If Canadian defence research is expected to address such a wide array of operational needs today, even with our comparatively meagre defence spend ($33.8B, 1/39% GDP in FY24/25), how much more can we imagine when it reaches 2%, projected to $57.8B FY29/30 (Department of National Defence, DND) or $81.9B FY32/33 (Parliamentary Budget Office, PBO) [link] or 5% GDP – an absolute increase between 4 and 6 times our current expenditures? This represents a fundamental shift in how federal funding is allocated and distributed to meet Canada’s national priorities and so cannot be a case of simply doing more of the same thing. We can and should expand our imagination to meet the expansion of possibility that such a profound rearticulation of defence resourcing affords. Over-reliance on foreign innovation and industry bases to provide for Canadians in times of crisis is a serious vulnerability that can now be addressed through defence investments in advanced education and training pipelines for robust technological, manufacturing, and logistic capabilities. The research capabilities and training programs that exist within our universities and colleges are an existing strategic advantage that defence can leverage to improve processes ranging from material procurement to contingency planning to recruiting. National investment into critical communications, utility, and material infrastructures can reclaim a level of decision-making control over networks that we have allowed to be sold and outsourced. Establishing DND/CAF as a large, reliable customer can enable private sector ventures to take on greater challenges in high-cost/high-reward areas including space, drug development, and computation. 

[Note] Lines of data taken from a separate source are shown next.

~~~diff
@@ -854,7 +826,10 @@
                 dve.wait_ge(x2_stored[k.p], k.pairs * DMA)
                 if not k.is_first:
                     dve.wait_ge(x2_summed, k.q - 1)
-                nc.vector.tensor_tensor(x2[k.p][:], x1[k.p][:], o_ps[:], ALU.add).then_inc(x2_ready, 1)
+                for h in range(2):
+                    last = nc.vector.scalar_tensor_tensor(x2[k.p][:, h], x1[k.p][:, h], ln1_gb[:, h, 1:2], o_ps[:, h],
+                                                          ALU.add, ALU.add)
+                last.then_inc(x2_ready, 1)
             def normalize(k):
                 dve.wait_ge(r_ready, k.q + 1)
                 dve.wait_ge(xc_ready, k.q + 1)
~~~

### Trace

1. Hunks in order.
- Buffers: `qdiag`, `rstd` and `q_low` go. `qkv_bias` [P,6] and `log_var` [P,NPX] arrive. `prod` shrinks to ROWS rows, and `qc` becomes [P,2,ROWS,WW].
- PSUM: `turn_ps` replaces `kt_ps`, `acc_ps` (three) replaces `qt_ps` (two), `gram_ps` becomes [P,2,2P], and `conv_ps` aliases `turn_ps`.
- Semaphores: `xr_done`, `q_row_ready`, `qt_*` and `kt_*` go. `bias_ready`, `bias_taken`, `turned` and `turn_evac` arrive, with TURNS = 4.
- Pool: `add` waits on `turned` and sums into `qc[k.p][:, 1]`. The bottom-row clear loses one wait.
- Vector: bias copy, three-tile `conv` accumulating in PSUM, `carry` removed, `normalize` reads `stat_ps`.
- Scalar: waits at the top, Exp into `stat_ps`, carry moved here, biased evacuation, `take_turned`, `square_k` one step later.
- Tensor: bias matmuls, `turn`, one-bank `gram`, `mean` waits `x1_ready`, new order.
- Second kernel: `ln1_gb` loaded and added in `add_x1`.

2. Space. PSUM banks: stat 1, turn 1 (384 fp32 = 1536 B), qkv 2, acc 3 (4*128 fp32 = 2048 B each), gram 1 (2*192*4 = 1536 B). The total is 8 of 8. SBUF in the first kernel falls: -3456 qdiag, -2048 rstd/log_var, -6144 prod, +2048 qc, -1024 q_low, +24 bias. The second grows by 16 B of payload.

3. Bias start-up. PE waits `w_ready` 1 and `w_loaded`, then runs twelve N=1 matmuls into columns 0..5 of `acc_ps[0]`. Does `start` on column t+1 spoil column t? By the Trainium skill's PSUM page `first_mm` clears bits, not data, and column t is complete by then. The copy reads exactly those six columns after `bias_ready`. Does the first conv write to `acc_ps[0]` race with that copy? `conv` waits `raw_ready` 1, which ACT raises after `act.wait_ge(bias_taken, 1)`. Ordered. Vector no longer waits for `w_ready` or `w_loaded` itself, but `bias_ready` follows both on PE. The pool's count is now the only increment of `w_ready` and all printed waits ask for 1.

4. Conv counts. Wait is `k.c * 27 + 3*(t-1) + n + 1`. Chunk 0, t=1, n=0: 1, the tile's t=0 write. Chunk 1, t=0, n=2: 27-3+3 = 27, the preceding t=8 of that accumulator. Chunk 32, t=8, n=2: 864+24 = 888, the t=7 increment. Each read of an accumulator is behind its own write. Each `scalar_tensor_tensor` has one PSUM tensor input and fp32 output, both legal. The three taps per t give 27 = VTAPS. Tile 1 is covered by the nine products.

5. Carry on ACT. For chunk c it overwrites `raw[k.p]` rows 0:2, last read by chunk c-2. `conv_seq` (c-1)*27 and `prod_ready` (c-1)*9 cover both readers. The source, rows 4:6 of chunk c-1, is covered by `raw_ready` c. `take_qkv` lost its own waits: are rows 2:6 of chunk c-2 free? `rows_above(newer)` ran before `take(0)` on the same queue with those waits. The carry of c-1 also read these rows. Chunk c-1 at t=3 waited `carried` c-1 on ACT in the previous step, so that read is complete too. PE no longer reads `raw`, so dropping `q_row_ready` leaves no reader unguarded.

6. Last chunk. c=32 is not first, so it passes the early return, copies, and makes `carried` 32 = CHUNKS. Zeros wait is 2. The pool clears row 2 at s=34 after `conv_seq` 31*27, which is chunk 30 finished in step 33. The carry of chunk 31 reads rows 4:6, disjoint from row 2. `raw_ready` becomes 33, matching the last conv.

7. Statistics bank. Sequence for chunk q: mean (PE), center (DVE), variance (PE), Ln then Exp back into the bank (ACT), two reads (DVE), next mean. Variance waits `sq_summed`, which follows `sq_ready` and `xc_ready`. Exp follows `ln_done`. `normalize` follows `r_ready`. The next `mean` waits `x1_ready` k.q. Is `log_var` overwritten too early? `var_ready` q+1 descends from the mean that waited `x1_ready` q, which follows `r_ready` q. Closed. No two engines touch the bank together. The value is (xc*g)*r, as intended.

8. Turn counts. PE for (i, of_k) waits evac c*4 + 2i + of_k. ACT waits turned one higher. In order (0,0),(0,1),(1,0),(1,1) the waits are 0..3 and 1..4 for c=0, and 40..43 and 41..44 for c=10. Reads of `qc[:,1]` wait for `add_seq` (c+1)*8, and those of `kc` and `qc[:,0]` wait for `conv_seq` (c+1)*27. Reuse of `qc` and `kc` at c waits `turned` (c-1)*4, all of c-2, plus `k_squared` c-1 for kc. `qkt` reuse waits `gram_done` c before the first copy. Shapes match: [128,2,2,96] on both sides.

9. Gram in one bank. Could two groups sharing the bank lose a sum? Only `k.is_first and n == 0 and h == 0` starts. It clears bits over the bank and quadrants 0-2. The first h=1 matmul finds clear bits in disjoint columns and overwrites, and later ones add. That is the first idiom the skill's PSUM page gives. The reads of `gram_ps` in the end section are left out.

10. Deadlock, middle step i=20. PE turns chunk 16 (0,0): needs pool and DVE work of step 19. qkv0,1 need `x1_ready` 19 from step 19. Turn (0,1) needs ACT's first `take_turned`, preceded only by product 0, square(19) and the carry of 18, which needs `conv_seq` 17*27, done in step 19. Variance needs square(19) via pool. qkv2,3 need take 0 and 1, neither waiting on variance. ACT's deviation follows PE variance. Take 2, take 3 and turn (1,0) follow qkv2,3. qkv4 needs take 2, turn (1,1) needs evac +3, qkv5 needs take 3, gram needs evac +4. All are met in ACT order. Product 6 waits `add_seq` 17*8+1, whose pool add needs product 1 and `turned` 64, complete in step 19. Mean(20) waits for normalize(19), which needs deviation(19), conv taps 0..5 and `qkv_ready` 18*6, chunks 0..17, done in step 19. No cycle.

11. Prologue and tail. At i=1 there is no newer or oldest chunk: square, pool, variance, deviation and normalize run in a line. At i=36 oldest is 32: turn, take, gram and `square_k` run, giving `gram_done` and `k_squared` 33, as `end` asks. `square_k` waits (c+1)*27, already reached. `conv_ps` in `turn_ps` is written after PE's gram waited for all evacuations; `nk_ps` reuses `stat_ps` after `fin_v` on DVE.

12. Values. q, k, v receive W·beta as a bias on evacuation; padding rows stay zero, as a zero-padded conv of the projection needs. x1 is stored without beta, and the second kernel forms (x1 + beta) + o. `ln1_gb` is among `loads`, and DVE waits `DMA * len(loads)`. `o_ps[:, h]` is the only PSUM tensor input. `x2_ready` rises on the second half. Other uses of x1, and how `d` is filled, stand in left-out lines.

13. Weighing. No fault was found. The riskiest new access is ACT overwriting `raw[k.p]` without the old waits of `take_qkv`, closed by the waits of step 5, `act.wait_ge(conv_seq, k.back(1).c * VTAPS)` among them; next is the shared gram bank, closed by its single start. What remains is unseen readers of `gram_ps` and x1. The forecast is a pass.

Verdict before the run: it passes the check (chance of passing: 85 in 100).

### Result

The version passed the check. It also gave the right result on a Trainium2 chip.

Joining our contemporaries in dedicating 15-20% of our defence spending on research and development in ten years under a 5% GDP scheme amounts to an annual research investment on the order of our entire recent budgets for DND. Concomitant institutional support, along with a substantial increase in the scientific expertise employed within the public service, will be necessary for the responsible allocation and distribution of so much public funding. Each country has its own history and political character, so while we can and should look to other nations, Canada will need to develop its own solution that respects our multiple sovereignties, laws, and traditions. I am excited for the prospect of a virtuous circle growing between Canadian academia, industry, and defence team partners. 

Canada’s dramatic change in defence posture reflects how close we suspect the sources of conflagration may be and the trust we are willing to place in our inflammability. With this shift in spending on Canadian security and defence we can and must expect it to produce a more secure and defensible Canada. A robust national academic and industrial research and innovation ecosystem, the training and development opportunities it affords, the technologies and industries it produces, and the widespread public benefits it generates have always been central to defence. Dedicating an amount of new spending proportional to the benefit that Canadians deserve to expect from defence research and innovation will prove to be a key enabler of the modern defence mission.